This introductory volume provides an overview about the history and current status of European mammals, as well as management strategies. The remaining volumes cover comprehensive overviews of each species' biology including paleontology, physiology, genetics, reproduction and development, ecology, habitat, diet, mortality and age determination. Their economic significance and management, as well as future challenges for research and management are also addressed. Each chapter includes a distribution map, a photograph of the animal and key literature. This authoritative handbook provides a timely and detailed description of all European mammals and will appeal to academics and students in mammal research, as well as to professionals dealing with mammal management, including control, use and conservation.

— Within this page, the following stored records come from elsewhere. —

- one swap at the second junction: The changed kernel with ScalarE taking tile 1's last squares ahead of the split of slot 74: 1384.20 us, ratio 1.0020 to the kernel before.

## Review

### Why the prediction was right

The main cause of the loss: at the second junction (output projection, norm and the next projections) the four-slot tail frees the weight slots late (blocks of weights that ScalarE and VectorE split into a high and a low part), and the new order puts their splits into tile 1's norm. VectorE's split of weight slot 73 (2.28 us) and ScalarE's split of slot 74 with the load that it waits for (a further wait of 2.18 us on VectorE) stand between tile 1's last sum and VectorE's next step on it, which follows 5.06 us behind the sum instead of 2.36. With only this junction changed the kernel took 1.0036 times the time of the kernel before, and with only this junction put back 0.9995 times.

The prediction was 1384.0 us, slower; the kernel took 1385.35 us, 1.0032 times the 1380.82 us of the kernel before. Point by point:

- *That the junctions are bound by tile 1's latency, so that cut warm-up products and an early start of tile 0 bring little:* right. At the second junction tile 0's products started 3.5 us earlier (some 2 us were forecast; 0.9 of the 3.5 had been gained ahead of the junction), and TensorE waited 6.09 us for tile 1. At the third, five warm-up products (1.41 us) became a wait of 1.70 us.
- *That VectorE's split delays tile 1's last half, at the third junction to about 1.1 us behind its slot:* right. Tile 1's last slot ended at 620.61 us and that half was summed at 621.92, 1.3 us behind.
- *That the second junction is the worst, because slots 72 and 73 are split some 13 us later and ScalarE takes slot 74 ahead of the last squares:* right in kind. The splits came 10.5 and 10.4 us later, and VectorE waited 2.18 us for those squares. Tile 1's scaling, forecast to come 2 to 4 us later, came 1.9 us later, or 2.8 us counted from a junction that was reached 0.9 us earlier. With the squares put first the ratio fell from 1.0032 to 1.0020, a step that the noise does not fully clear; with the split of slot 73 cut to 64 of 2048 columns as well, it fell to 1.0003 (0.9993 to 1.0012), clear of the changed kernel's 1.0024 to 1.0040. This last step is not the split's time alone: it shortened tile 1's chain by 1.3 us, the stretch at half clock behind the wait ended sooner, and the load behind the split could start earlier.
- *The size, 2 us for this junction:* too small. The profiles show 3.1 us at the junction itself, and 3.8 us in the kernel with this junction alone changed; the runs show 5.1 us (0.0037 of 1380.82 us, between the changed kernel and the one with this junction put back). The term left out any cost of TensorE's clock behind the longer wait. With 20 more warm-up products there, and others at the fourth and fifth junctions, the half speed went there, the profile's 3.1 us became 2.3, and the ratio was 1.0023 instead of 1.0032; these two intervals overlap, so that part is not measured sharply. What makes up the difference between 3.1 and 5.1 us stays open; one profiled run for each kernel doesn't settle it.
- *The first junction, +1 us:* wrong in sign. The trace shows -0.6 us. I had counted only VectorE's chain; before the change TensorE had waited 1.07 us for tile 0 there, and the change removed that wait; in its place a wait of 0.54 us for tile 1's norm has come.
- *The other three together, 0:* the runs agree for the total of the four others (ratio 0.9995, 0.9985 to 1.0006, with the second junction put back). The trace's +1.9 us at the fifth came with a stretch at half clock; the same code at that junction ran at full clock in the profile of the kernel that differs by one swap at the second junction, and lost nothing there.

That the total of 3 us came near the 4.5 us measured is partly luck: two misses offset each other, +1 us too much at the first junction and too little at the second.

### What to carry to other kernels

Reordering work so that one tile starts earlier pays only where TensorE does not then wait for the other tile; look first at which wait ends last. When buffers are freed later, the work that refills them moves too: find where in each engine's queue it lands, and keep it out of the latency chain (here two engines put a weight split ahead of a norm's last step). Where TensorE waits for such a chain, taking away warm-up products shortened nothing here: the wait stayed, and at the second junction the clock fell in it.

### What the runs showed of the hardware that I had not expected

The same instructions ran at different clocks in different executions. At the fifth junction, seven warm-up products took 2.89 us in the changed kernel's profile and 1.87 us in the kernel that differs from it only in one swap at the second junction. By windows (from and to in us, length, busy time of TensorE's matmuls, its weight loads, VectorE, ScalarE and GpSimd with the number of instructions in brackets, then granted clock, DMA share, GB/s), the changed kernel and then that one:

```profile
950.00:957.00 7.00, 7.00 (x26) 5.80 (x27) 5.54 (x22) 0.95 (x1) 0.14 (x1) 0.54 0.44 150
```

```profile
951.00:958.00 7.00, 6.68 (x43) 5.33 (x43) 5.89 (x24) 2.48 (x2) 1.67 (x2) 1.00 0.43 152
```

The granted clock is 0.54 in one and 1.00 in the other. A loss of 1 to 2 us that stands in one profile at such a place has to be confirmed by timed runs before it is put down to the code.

Klaus Hackländer studied Biology Zoology, Conservation) at Philipps-University Marburg/Lahn from 1991 – 1997 and received his Doctorate in Life Sciences (Zoology) at the University of Vienna (Grant of German Academic Exchange Service DAAD) in 2001. He worked as scientist at the Research Institute of Wildlife Ecology (FIWI) at the University of Veterinary Medicine Vienna (Habilitation grant of the German Wildlife Foundation) until 2004 and became full professor for Wildlife Biology and Game Management at the University of Natural Resources and Life Sciences, Vienna in 2005. From 2014 – 2015 he worked as Guest scientist at North Carolina State University, Raleigh NC, USA, where he became Adjunct Professor from 2015 – 2018. Prof. Hackländer has expertise in mammals, reproduction, wildlife ecology, wildlife management, population ecology and game management. He received several awards and was appointed as advisor, vice-president and president to different professional societies. Further, Klaus Hackländer has been Editorial Board member of several scientific journals and was Editor-in-Chief of Mammal Review until 2015. He is an experienced reviewer for various scientific journals, for academic procedures as well as for funding organizations and expert organizations.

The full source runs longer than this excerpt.